Exactly a century before Amazon founder Jeff Bezos announced he was moving to an exclusive island enclave just outside the Miami city limits, a land rush in Florida was underway during the Roaring '20s.
Laying the groundwork for the land rush was the New York-born “Father of Miami” Henry Flagler, a founder of Standard Oil, whose completion of the Florida East Coast Railway in 1896 opened southeast Florida to tourists for the first time.
After the outbreak of World War I, many wealthy Americans who were used to vacationing in the French Riviera began frequenting the resort communities sprouting up in Miami and Palm Beach, creating the American Riviera.
During the great boom, developers began building islands in Biscayne Bay and connecting them with a series of bridges called the “Venetian Causeway,” says historian Seth Bramson, author of “33154: The Story of Bal Harbour, Bay Harbor Islands, Indian Creek Village and Surfside”
More:Amazon founder billionaire Jeff Bezos announces he's leaving Seattle, moving to Miami, Florida
Work also had begun north of the Venetian Causeway by the Shoreland Co. to build one of the largest manmade islands out of a mangrove swamp, a 600-acre project then tentatively called the Miami Shores Island.
“They felt that they could do very well making money with a recreation island, which they would call Miami Shores Island,” says Bramson, a professor at Barry University in Miami. “They would have tennis courts. They would have golf, they would have recreation that people would pay and so they would make money.”
However, a year into the project, the Great Miami Hurricane of 1926 sent the Shoreland Co. into bankruptcy.

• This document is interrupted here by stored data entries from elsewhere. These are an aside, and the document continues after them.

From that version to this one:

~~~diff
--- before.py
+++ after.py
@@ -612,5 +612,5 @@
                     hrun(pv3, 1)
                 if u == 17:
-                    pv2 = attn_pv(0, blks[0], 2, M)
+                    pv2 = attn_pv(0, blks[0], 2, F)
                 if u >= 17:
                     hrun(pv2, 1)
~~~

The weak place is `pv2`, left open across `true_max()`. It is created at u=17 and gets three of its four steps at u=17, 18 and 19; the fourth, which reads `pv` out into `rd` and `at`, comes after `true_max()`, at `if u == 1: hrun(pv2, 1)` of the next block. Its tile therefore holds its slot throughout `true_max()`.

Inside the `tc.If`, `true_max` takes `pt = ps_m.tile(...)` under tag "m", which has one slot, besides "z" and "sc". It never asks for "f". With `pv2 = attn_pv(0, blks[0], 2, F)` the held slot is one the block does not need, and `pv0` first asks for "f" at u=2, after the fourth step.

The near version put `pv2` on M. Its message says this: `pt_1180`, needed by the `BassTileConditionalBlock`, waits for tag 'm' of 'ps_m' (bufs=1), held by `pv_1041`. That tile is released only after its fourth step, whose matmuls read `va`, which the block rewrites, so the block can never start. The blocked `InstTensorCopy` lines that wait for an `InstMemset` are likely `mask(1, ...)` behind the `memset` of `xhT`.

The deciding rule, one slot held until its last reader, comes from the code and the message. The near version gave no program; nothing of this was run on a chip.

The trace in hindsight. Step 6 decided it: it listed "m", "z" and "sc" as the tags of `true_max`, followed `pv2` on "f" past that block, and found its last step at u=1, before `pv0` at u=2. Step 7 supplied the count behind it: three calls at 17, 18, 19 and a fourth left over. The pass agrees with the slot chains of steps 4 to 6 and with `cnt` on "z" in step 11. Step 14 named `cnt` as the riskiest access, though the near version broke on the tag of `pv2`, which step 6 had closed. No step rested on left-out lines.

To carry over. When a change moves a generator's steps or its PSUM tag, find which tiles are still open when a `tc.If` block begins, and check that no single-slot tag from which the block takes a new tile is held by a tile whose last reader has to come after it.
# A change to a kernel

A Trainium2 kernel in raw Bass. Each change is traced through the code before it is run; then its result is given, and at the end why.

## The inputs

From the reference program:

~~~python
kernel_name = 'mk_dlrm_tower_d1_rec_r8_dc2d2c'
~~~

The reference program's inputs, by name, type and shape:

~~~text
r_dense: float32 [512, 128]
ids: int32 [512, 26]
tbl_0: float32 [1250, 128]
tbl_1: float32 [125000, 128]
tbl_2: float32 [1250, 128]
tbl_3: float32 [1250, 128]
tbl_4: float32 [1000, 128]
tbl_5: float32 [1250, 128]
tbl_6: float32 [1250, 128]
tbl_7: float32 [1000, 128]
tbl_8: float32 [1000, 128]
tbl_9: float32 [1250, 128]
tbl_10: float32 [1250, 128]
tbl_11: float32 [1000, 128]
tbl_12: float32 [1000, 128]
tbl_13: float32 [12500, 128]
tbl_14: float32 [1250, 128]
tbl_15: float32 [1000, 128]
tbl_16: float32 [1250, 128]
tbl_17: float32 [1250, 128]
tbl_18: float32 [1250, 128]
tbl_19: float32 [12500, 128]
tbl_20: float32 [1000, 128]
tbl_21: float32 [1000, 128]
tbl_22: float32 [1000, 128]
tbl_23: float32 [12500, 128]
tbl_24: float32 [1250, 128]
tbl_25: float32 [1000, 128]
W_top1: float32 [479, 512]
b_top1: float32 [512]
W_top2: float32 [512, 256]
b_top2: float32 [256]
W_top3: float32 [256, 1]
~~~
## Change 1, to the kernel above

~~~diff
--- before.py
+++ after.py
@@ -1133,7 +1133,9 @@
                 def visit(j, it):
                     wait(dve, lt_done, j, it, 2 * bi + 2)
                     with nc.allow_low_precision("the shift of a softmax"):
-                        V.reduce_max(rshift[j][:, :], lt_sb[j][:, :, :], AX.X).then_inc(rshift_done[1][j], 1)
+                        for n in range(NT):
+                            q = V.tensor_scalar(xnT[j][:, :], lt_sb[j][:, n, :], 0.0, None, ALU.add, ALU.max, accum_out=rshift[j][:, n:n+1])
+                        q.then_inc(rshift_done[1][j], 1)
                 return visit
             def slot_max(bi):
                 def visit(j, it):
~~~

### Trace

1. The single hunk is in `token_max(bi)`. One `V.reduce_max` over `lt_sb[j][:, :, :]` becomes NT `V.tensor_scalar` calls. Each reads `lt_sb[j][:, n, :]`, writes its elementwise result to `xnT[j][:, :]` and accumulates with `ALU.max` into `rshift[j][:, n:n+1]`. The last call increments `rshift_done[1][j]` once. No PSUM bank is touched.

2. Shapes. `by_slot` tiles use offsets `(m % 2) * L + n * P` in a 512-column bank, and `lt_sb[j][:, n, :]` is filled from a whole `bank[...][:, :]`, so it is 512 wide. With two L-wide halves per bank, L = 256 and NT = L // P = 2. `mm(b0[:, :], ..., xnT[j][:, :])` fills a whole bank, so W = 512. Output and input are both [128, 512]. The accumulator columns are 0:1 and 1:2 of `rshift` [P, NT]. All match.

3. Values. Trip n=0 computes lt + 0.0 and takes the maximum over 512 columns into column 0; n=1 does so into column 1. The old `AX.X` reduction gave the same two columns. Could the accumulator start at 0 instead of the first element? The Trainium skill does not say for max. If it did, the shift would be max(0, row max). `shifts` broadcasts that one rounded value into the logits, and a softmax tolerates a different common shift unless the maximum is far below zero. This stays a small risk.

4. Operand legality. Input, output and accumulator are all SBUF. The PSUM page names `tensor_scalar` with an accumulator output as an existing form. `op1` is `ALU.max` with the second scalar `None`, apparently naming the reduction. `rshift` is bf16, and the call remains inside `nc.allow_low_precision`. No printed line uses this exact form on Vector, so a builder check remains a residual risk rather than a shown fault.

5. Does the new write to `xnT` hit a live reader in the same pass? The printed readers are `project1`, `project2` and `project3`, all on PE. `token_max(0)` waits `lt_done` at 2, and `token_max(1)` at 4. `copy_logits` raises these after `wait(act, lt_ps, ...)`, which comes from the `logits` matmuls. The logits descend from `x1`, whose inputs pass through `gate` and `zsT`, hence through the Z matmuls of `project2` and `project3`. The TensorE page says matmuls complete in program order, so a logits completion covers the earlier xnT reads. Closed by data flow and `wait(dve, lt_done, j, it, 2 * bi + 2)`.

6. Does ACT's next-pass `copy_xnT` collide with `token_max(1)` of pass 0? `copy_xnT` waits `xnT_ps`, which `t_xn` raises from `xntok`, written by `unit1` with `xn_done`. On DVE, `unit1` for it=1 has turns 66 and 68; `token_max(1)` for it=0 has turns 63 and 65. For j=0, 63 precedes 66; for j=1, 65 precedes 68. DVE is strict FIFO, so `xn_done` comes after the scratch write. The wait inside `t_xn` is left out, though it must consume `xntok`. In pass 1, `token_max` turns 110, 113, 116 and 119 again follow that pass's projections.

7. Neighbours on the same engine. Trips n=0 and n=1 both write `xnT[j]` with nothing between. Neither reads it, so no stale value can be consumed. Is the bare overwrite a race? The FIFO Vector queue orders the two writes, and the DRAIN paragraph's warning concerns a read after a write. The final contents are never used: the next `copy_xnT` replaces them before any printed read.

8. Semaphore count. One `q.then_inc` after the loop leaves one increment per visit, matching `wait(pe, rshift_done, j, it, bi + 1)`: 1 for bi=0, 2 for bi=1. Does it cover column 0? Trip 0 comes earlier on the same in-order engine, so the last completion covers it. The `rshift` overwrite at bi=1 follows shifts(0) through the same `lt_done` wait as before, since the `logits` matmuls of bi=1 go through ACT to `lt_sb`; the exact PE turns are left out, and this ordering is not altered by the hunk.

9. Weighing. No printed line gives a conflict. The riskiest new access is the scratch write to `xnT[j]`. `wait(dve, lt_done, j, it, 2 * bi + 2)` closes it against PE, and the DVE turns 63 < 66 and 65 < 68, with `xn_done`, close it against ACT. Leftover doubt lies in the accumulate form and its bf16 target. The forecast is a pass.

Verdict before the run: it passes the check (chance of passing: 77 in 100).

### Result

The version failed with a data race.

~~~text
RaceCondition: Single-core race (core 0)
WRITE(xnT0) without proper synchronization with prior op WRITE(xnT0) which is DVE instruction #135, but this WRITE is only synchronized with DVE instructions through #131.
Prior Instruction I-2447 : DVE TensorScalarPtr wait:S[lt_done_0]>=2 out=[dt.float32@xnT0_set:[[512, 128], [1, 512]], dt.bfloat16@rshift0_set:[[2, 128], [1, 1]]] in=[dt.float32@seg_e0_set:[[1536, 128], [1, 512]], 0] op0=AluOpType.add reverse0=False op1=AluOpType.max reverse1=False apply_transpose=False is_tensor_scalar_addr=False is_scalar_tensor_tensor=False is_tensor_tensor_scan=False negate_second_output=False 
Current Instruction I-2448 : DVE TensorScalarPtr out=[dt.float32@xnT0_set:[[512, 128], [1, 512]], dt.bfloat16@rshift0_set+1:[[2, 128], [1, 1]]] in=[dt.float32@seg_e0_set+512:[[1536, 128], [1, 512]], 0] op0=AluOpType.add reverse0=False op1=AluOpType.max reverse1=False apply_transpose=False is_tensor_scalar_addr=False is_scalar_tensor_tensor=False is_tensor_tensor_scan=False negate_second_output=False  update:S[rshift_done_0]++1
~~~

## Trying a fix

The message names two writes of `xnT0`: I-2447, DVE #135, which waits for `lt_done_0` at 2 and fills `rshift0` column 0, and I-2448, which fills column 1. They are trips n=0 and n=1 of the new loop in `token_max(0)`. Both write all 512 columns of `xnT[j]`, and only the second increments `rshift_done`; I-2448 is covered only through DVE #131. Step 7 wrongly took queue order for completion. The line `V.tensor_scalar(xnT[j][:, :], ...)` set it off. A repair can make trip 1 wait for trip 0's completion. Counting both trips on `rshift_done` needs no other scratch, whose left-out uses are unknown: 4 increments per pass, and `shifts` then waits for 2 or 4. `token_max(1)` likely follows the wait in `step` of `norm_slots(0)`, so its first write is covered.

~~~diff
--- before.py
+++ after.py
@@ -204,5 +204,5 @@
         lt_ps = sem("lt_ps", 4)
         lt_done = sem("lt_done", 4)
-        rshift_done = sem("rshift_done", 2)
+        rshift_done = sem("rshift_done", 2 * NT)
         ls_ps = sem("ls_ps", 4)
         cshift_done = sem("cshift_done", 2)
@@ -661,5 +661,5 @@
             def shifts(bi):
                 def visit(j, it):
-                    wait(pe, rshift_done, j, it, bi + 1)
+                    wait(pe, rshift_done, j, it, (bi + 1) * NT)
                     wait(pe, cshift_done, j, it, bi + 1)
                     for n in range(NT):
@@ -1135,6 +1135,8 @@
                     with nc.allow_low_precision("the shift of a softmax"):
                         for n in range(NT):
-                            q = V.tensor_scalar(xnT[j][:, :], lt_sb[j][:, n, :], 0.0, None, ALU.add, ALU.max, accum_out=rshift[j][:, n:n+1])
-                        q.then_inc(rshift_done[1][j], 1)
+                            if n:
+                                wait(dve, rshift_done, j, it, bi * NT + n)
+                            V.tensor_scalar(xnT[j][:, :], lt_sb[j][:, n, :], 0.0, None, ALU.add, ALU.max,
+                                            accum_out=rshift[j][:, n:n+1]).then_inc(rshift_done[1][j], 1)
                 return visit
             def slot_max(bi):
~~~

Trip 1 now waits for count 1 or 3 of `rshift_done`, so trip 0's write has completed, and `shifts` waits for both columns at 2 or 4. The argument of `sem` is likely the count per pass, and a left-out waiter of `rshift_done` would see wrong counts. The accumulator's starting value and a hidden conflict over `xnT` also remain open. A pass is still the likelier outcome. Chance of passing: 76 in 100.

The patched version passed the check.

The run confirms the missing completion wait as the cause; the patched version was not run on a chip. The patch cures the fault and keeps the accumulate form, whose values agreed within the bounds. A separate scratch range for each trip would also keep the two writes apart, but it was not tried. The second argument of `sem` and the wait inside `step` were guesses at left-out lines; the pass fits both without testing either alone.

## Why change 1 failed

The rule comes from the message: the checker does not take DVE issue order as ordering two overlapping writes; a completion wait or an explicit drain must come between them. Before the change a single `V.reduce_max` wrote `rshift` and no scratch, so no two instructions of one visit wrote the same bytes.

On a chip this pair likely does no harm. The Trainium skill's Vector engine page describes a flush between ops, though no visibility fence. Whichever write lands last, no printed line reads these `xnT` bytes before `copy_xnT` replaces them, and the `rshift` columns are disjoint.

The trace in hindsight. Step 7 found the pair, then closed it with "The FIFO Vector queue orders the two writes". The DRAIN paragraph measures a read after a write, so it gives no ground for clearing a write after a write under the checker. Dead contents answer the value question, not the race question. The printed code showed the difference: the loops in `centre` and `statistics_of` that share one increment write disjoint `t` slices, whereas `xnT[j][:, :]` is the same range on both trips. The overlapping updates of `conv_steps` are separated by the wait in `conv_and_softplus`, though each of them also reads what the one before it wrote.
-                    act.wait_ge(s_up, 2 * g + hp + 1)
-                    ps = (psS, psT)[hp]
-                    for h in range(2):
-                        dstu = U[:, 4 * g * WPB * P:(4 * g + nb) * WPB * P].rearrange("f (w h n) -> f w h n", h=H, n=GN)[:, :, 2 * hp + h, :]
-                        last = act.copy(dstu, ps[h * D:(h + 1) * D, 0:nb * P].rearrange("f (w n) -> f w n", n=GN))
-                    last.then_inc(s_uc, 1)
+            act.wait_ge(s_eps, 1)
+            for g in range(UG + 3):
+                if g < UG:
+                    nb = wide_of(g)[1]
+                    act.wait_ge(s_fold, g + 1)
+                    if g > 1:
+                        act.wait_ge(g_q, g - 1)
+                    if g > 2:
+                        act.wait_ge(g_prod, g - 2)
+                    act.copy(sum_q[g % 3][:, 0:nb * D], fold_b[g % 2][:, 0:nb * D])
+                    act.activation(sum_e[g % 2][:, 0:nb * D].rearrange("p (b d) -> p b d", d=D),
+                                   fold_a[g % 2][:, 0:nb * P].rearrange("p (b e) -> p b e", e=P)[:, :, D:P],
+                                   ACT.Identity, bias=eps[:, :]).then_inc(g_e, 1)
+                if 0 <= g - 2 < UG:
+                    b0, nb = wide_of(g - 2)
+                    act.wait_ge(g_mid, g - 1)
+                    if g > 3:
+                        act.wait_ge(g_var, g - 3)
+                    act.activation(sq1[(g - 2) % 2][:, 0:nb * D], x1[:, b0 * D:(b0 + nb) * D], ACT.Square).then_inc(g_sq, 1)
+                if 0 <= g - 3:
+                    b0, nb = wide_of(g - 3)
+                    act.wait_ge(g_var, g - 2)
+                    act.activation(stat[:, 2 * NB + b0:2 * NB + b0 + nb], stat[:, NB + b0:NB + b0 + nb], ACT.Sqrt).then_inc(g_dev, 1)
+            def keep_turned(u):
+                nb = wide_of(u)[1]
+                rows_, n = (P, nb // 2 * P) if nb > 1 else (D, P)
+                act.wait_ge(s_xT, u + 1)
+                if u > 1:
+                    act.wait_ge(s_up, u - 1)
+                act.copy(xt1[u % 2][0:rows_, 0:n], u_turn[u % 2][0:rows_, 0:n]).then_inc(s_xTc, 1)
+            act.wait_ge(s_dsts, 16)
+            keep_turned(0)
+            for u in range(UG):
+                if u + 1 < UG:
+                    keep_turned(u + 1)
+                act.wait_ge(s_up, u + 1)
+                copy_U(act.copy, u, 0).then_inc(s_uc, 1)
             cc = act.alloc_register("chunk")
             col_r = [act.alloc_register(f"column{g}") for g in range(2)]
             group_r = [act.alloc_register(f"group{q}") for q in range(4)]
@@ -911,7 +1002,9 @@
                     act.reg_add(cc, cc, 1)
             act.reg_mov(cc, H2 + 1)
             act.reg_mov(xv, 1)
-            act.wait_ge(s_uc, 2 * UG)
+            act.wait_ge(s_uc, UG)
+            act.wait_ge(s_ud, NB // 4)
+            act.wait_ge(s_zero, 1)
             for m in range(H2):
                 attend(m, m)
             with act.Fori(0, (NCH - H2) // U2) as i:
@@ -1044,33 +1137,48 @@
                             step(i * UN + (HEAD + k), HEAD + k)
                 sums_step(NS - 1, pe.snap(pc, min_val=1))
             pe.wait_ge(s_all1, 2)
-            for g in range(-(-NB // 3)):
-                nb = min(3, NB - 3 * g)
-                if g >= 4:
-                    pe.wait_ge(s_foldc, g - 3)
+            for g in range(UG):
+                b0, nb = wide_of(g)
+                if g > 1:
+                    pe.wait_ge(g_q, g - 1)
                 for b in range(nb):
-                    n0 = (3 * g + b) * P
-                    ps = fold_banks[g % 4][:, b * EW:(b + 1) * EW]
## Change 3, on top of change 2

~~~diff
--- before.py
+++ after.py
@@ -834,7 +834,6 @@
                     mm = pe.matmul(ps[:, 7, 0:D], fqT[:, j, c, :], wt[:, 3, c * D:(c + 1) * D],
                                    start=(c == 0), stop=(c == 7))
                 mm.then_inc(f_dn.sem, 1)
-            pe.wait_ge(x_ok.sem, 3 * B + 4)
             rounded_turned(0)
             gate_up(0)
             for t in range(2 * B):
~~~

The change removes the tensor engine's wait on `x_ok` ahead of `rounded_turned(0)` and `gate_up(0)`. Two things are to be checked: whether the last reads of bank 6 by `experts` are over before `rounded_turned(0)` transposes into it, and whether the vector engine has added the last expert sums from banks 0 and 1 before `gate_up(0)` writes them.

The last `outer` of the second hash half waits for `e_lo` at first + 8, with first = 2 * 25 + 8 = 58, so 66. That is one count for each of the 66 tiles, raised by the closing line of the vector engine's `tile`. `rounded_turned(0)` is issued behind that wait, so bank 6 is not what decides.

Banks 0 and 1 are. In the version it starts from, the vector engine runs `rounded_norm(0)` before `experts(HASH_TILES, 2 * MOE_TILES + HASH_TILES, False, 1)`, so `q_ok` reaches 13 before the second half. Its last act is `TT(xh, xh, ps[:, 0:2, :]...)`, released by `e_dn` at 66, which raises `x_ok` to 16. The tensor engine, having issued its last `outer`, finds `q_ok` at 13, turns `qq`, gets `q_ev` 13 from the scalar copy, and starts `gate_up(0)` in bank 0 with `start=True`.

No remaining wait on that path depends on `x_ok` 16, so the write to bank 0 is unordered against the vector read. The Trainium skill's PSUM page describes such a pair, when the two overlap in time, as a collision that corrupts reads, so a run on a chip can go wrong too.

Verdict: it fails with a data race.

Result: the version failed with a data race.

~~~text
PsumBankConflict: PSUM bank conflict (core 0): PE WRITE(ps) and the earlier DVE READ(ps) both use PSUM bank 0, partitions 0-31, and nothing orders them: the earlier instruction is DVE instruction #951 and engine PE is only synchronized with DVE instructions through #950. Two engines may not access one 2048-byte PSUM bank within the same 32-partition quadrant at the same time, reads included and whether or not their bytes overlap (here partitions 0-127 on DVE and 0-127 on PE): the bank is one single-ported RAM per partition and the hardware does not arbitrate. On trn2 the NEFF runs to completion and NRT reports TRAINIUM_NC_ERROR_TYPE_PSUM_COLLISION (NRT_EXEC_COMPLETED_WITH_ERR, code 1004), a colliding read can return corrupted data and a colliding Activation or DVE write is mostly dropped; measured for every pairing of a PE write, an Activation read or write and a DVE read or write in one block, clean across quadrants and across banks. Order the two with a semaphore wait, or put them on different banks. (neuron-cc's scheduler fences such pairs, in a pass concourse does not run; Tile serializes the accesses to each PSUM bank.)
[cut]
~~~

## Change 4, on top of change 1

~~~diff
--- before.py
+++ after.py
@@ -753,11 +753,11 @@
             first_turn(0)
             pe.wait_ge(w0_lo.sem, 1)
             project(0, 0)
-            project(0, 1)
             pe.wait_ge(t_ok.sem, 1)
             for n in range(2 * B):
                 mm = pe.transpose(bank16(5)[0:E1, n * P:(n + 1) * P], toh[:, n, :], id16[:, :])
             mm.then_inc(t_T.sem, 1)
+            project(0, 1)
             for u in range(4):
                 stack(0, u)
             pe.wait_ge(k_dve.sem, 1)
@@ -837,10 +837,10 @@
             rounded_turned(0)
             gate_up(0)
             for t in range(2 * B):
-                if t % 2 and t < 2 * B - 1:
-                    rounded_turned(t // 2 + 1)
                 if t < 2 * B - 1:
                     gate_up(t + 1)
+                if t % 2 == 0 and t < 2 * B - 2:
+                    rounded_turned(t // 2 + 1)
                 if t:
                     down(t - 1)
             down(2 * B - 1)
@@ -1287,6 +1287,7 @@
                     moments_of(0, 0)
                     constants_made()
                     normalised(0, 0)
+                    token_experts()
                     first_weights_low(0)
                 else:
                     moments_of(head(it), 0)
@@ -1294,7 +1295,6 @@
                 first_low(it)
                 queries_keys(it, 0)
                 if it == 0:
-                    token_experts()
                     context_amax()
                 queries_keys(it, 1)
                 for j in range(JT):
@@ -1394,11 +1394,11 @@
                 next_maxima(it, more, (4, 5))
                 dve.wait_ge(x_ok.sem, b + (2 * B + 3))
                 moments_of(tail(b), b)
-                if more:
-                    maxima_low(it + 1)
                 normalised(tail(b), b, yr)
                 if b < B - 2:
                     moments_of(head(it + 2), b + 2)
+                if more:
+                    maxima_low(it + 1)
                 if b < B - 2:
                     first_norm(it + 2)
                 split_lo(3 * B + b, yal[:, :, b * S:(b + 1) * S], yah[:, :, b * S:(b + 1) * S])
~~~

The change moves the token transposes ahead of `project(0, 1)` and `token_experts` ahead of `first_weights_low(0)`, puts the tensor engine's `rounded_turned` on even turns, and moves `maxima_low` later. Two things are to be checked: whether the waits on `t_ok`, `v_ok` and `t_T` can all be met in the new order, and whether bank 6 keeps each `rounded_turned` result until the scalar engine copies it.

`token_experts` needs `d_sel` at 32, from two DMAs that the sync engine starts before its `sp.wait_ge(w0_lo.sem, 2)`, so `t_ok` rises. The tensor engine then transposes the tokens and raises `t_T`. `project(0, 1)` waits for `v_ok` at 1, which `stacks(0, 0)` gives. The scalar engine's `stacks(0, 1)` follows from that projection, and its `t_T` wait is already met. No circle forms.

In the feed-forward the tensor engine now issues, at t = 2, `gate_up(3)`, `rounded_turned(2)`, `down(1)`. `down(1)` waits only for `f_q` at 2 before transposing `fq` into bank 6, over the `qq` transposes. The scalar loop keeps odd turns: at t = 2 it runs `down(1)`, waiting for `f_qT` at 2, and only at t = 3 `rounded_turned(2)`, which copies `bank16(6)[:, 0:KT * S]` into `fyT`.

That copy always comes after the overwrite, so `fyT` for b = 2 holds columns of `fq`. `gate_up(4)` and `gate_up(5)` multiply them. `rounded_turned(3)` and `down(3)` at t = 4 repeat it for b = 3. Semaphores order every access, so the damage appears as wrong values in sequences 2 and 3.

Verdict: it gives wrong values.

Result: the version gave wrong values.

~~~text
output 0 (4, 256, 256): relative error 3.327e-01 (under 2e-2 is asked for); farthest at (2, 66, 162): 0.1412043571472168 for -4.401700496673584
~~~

By then, close to 300 acres of the swamp had been developed into a barrier island. In 1928, a group of Midwestern millionaires bought the island from the government and the following year, a golf course and a red-tiled Mediterranean-style club opened. A two-lane bridge connected the island by road through the Town of Surfside.
Though the country was going through the Great Depression, several wealthy Americans built mansions near the clubhouse, says Bramson.
In 1939, getting wind of the fact that the Town of Surfside was discussing the possibility of annexing the island at its council meetings, the island’s residents took advantage of a now-defunct state law, which permitted any group of 25 or more people living relatively contiguously to form a municipality, according to Bramson.
The island was incorporated as Indian Village Creek on May 19, 1939.
The village, which has about 85 residents, now operates under a mayor-council form of government and has its own police department.
“It is a beautifully kept place, the homes, the public streets, everything is picture perfect. And that's what they want. That's what they're entitled to,” says Bramson, who’s visited the island a few times. His late wife, a baker, had clients on the island.
Bezos owns two homes on the island: one that he bought in October for $79 million and a neighboring estate for $68 million, according to Bloomberg News.
Other A-list celebrities living in the so-called "Billionaire Bunker" are NFL legend Tom Brady, singer Julio Iglesias, investor Carl Icahn, Ivanka Trump and Jared Kushner.
The privately owned, exclusive residential enclave includes 41 platted waterfront residential home sites (which are owned by 36 property owners with 29 estate homes as of Dec. 31, 2017), according to the village website.
“It appeals to people who want complete privacy because even the road leading to the island is completely private,” says Lourdes Alatreste, a real estate agent in Miami who specializes in luxury properties.